München - Über die möglichen Nebenwirkungen von Baldrian ist ein Expertenstreit entbrannt. Das Komitee Forschung Naturmedizin wies in München Warnungen vor einer Suchtgefahr als falsch und irreführend zurück. "Nach allen bisher vorliegenden wissenschaftlichen Untersuchungen sind bei dem bewährten pflanzlichen Arzneimittel keine Abhängigkeit und keine Entzugserscheinungen zu befürchten", erklärte das Komitee. Die Naturmedizin-Experten widersprachen damit der Deutschen Gesellschaft für Psychiatrie, Psychotherapie und Nervenheilkunde.

Pro

Nach deren Überzeugung besteht eine Suchtgefahr vor allem bei Angstpatienten, die über einen längeren Zeitraum Baldrian in hohen Dosen einnehmen.

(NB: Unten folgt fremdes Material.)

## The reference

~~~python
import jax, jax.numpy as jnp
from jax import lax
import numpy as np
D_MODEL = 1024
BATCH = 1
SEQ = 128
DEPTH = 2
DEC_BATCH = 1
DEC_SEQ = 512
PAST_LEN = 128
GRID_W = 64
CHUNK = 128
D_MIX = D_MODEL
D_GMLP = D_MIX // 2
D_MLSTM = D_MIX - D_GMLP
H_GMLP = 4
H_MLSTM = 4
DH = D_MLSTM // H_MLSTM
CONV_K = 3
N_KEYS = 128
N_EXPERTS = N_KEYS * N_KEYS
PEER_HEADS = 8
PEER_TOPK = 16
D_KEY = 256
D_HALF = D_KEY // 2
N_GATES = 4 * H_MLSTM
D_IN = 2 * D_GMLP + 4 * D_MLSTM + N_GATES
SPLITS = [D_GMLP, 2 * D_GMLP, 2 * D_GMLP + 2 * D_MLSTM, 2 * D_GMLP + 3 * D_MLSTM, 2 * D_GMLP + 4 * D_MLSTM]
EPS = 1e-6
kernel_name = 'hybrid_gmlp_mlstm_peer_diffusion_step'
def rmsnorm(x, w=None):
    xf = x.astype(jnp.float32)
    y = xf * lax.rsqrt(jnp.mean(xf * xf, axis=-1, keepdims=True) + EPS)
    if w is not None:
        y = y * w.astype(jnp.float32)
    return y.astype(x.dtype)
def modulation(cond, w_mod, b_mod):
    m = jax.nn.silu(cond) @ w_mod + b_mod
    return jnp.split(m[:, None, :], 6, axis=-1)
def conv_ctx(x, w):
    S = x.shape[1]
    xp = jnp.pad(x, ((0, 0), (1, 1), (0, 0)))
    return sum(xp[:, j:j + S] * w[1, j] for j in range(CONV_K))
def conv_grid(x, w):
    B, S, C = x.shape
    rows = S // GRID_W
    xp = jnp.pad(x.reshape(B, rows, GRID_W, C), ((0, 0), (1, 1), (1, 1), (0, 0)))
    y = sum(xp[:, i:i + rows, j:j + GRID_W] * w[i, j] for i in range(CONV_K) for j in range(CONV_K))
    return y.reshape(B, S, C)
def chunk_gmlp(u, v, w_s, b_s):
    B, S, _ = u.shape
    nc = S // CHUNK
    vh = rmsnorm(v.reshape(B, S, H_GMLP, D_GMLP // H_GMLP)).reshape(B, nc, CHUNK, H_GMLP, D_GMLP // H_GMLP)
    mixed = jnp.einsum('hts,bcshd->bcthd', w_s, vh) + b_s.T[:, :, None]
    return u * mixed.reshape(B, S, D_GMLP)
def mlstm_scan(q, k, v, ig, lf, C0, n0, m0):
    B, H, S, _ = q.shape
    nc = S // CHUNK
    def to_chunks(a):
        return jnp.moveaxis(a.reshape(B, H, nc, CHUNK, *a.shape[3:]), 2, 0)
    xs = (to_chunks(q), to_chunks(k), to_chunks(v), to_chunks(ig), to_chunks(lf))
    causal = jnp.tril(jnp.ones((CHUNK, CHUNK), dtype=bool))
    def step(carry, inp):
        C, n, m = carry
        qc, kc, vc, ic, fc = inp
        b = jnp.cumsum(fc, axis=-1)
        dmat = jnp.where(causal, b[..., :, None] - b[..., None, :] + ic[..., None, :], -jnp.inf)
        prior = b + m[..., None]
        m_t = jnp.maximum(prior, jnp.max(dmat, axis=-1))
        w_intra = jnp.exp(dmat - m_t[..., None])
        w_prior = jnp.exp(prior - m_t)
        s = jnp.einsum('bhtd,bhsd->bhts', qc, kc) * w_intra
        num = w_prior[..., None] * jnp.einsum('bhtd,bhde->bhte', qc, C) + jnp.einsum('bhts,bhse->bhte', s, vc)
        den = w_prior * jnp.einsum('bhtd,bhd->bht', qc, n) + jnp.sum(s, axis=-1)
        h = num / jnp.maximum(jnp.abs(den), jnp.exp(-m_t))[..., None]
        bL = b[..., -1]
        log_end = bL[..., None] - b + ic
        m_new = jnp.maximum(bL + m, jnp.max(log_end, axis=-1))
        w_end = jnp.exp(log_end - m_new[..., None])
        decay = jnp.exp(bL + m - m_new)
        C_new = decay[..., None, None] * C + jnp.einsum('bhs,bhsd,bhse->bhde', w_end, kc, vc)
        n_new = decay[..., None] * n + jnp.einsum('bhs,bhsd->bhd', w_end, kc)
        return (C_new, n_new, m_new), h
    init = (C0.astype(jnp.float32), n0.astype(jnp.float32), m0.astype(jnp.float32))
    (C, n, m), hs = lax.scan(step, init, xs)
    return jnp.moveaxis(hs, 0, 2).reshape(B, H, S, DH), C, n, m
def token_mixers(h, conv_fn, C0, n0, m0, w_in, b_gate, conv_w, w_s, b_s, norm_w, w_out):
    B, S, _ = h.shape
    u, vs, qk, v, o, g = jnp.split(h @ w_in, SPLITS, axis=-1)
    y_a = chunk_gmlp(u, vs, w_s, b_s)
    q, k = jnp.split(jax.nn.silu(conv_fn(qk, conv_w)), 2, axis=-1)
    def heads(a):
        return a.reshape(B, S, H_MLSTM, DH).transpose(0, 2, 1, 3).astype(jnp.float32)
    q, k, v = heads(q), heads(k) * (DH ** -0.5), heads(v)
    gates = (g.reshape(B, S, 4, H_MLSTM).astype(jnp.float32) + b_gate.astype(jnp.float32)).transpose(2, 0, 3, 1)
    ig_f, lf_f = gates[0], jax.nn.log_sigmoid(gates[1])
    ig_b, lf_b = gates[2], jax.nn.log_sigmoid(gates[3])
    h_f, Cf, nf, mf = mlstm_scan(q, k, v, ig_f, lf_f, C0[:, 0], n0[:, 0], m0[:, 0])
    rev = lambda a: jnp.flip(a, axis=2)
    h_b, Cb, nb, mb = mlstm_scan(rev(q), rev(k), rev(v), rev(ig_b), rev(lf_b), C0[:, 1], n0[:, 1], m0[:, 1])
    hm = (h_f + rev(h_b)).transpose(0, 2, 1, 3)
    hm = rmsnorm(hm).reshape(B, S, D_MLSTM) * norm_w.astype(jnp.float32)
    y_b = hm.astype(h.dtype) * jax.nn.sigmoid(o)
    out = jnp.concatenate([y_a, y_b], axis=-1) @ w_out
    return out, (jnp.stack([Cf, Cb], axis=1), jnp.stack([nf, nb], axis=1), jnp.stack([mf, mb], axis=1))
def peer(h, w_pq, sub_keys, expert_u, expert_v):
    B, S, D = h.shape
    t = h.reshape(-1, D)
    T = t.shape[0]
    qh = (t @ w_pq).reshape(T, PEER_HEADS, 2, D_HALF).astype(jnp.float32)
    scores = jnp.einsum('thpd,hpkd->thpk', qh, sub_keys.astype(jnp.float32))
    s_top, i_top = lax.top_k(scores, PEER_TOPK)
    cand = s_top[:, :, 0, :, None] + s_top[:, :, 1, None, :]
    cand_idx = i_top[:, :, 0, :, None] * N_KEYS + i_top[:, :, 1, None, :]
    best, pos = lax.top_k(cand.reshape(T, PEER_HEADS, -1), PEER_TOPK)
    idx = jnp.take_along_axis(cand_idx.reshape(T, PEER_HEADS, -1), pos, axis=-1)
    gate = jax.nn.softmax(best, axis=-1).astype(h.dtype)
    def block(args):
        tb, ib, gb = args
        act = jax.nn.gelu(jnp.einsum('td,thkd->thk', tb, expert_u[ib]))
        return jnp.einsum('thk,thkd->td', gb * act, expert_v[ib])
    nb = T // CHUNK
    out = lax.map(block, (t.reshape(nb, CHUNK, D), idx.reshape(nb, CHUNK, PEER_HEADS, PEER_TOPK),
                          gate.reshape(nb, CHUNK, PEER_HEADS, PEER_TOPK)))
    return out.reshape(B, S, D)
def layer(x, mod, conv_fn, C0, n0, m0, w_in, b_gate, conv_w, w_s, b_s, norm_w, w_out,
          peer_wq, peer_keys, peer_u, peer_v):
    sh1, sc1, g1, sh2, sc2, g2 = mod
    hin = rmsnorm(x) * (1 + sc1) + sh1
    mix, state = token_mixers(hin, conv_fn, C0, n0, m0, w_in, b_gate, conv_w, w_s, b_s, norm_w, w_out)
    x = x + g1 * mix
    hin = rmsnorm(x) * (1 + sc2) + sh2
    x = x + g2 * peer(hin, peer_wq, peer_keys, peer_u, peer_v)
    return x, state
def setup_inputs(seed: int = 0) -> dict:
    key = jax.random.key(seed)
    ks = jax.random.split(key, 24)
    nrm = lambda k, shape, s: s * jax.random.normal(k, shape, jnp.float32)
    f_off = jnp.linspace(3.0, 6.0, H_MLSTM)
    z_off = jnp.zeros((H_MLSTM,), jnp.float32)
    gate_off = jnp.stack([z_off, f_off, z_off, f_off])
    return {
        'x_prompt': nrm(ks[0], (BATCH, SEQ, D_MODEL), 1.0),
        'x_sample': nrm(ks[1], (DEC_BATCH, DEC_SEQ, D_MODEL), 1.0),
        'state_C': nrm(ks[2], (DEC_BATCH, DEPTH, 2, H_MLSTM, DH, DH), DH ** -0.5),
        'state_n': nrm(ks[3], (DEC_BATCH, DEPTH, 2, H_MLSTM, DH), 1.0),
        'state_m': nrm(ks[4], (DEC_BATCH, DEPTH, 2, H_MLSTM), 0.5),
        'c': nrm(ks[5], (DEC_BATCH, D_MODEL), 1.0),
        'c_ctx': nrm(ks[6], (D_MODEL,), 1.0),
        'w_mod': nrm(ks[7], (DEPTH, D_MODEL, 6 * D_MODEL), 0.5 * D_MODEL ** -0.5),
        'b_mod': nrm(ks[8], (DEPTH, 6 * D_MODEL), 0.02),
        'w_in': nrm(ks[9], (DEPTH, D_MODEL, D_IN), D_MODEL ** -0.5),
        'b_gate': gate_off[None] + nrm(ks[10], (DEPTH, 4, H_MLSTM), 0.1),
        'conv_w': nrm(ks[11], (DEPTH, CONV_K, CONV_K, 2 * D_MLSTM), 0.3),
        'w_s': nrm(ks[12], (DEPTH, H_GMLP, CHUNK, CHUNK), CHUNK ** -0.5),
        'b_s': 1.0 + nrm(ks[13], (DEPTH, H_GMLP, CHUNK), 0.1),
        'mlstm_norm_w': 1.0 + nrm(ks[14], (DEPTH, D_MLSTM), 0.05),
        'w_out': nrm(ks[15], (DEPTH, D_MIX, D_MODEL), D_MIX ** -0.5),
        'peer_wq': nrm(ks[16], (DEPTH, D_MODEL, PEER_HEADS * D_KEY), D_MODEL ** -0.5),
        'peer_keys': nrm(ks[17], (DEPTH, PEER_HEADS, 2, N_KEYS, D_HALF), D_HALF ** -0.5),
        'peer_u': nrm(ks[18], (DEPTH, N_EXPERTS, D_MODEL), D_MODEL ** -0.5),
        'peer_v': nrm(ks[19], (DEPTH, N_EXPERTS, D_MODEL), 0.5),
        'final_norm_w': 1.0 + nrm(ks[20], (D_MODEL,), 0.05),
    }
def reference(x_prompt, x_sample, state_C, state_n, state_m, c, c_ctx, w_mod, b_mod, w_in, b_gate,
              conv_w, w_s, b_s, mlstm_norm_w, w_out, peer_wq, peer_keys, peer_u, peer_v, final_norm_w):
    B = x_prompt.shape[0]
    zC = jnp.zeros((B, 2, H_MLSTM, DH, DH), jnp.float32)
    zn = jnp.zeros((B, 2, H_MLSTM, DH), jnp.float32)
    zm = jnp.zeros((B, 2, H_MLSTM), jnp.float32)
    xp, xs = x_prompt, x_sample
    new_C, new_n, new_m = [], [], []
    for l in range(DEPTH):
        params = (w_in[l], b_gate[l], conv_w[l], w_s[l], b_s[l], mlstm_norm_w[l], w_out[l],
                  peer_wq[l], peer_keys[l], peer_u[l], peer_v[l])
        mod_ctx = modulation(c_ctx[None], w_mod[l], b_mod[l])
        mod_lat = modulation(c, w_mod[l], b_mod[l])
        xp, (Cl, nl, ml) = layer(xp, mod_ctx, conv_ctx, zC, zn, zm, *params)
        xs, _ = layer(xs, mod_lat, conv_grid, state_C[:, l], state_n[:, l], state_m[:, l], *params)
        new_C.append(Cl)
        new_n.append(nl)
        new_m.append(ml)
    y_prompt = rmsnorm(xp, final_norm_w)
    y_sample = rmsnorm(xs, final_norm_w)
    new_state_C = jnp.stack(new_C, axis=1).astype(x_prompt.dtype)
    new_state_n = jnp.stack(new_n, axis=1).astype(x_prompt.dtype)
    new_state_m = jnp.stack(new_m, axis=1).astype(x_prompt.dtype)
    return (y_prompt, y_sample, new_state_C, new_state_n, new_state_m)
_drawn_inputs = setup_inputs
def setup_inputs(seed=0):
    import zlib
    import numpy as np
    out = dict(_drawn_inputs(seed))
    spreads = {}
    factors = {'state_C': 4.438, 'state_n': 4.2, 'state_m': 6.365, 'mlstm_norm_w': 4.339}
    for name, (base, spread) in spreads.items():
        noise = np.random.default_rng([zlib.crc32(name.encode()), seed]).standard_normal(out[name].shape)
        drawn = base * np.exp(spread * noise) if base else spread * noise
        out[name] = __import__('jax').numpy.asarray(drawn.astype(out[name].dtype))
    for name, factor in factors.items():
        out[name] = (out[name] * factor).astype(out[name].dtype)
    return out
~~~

Manche Patienten nähmen bis zu 200 Baldrianperlen am Tag. Wenn dieses Arzneimittel dann abgesetzt werde, könne es zu ernsten Entzugserscheinungen kommen. Die Patienten litten unter starker Unruhe, Schwindelanfällen, Schweißausbrüchen, erhöhtem Blutdruck und Herzrhythmusstörungen. Sogar Orientierungsverlust bis hin zum so genannten Delirium tremens könne die Folge sein.

Contra

Die Naturmediziner erklärten dagegen unter Berufung auf klinische Studien, der Baldrianextrakt habe nicht nur eine hohe therapeutische Wirksamkeit bei Einschlafstörungen, innerer Unruhe und Nervosität, sondern sei auch eine praktisch nebenwirkungsfreie Alternative zu synthetischen Präparaten. Das Komitee verwies auf eine Stellungnahme des Ravensburger Psychiatrie-Professors Volker Faust, der davor warnte, Entzugserscheinungen mit "Absetzerscheinungen" zu verwechseln.

"Absetzerscheinungen haben mit einer Sucht nicht zu tun", betonte Faust. Sie kämen auch bei nicht süchtig machenden Stoffen vor und seien nur der Hinweis darauf, dass der Organismus auf das plötzliche Fehlen einer Substanz irritiert reagiere. Allerdings warnte auch Faust vor einem Baldrian-Missbrauch und riet speziell bei Angststörungen, auf eine Selbstbehandlung zu verzichten und einen Arzt aufzusuchen.

Boom

Nach Angaben der Gesellschaft für Psychiatrie, Psychotherapie und Nervenheilkunde steigt nicht nur die Zahl der rezeptfrei gekauften Baldriantabletten, -tees und -tropfen stetig, sondern solche Präparate werden auch immer häufiger von Ärzten verordnet. Die beruhigenden Substanzen des Baldrians sind ätherische Öle und der Wirkstoff Valepotriat. Wie das pflanzliche Heilmittel im einzelnen auf das Nervensystem wirkt, ist den Psychiatern zufolge bisher noch nicht eindeutig geklärt. Gleichwohl hätten sich die Extrakte bei zeitweiligen Unruhezuständen, Prüfungsstress oder vorübergehenden Einschlafstörungen bewährt.(APA)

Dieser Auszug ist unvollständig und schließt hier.